Introduce an Entity Aggregation layer that provides a logical representation of the entities at an enterprise level with physical connections that support the access and that update to their respective instances in back-end repositories.

This representation is analogous to the Portal Integration pattern, which presents to the end user a unified view of information that is retrieved from multiple applications. Similar to the portal layer that provides this view for the application front ends, the Entity Aggregation layer provides a similar view across the data in the back-end repositories as shown in Figure 1.

Figure 1. Entity Aggregation

Establishing Entity Aggregation involves a two-step process:

  1. Defining the enterprise-wide representation that provides a consistent unified representation of the entity.
  2. Implementing a physical bidirectional connection between this representation and its respective instances in the back-end repositories.

The following example explains this process in more detail.

Figure 2. Environment without Entity Aggregation

Figure 2 shows two applications that access their respective back-end repositories for information about the Phone Number entity within two different enterprises: U.S. Enterprise and the Europe, Middle East, and Asia (EMEA) Enterprise. Both applications maintain the information about the phone number within their respective repositories.

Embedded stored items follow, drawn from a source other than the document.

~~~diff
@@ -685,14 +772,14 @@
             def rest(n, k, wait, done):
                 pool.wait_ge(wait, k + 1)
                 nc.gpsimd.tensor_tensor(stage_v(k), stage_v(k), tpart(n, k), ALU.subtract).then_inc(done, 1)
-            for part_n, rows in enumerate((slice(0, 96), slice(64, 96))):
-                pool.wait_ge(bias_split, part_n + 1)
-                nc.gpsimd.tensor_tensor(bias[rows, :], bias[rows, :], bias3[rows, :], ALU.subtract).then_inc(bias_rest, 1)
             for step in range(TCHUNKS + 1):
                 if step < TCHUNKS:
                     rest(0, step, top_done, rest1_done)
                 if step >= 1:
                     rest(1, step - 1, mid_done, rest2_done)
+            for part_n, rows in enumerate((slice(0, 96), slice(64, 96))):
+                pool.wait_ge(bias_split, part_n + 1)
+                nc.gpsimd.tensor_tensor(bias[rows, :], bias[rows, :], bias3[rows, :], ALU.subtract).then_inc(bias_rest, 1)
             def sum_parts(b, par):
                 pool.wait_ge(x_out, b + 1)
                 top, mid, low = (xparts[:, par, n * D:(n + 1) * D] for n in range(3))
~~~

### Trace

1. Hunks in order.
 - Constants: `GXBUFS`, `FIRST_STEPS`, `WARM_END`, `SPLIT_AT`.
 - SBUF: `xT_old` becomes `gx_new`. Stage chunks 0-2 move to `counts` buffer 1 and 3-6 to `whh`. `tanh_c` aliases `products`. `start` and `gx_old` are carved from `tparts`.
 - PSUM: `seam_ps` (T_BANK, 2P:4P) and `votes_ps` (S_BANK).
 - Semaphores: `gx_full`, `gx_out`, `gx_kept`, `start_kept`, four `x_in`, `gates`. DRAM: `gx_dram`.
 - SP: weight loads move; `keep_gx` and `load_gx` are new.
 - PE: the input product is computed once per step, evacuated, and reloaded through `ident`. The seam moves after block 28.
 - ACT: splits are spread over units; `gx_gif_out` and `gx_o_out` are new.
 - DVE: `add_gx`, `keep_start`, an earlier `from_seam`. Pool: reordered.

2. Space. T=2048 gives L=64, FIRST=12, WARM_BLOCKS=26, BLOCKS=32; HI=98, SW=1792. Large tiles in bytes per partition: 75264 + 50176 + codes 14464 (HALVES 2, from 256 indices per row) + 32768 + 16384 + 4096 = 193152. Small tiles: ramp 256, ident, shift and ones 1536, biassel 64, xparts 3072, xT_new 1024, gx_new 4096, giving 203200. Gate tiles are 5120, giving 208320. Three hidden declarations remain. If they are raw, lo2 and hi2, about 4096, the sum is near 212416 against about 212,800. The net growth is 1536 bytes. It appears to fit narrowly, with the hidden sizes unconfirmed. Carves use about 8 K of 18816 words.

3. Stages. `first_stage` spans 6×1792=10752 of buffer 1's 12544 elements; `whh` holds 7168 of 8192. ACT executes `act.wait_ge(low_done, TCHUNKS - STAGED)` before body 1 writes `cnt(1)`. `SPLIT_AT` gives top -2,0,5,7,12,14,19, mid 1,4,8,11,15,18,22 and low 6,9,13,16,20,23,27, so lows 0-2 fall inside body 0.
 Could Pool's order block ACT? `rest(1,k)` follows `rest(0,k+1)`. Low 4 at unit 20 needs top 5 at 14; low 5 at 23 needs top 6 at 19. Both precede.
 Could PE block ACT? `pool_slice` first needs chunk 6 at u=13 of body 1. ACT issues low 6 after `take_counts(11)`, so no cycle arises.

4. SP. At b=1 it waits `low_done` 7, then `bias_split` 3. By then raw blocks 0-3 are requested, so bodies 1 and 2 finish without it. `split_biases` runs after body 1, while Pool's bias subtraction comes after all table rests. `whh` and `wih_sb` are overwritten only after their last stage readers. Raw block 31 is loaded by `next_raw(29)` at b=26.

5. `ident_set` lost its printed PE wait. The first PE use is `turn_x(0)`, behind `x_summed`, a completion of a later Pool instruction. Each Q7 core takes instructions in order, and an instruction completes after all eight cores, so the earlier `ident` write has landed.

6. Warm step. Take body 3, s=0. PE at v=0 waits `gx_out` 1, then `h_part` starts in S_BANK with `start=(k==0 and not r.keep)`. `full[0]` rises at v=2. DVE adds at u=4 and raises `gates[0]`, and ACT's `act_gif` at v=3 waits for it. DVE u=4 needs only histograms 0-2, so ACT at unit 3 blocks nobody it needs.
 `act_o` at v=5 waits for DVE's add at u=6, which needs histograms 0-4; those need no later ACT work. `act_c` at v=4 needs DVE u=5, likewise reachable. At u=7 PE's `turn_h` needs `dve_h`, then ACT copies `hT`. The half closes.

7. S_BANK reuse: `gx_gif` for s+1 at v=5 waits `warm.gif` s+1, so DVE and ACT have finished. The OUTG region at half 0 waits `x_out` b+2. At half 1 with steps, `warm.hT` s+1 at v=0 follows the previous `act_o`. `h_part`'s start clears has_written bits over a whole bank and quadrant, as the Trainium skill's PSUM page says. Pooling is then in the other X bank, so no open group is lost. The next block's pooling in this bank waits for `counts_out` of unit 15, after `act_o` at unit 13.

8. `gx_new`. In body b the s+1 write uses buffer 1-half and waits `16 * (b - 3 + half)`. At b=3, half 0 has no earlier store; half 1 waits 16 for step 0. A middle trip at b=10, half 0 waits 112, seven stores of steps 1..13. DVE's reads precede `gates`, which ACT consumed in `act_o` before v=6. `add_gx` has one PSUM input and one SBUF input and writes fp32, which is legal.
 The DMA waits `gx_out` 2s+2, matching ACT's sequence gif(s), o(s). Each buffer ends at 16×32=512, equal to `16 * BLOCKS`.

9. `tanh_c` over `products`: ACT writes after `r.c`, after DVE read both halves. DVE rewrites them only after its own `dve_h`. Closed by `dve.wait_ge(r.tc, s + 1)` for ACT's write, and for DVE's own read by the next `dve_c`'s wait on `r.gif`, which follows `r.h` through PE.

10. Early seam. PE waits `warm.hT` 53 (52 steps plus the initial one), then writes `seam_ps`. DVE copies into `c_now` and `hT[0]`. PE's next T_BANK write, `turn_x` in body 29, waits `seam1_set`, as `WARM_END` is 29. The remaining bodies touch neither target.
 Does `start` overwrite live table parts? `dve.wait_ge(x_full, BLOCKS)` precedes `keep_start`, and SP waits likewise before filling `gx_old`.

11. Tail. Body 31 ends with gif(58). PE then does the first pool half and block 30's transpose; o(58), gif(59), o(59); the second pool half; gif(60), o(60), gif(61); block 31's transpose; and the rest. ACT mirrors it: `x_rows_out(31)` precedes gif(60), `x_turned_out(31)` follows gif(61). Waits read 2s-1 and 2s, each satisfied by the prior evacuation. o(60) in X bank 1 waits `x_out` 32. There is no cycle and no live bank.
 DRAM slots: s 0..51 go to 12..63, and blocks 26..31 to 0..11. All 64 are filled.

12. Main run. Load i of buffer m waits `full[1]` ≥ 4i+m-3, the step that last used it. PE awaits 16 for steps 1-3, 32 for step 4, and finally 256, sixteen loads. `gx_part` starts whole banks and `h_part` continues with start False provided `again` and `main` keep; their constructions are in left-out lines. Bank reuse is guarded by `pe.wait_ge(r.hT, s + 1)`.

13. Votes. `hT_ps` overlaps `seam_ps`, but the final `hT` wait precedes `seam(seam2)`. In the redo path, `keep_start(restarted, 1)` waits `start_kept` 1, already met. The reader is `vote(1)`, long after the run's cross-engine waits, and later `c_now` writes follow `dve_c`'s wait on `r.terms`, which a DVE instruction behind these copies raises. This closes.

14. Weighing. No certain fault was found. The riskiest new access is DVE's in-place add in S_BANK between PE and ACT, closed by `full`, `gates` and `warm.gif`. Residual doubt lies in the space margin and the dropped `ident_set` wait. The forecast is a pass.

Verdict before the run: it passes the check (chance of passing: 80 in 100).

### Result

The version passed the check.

Each application follows the respective domestic convention for representing phone numbers in its back-end repository. The U.S. representation of the entity includes the area codes, the exchanges, and the numbers. The EMEA representation, on the other hand, represents the same information using the country code, the city code, the exchange, and the number.

As part of a merger and acquisition exercise, these enterprises merge to form a new logical enterprise. Both applications have to access the information in both repositories. Therefore, the phone number now has to be represented at an enterprise-wide level that includes both the U.S. and the EMEA business units.

Figure 3. Environment with Entity Aggregation

Figure 3 shows the manner in which Entity Aggregation can facilitate the seamless representation of the Phone Number entity across both repositories.

The first step in establishing this layer involves defining the enterprise-wide representation of the Phone Number entity.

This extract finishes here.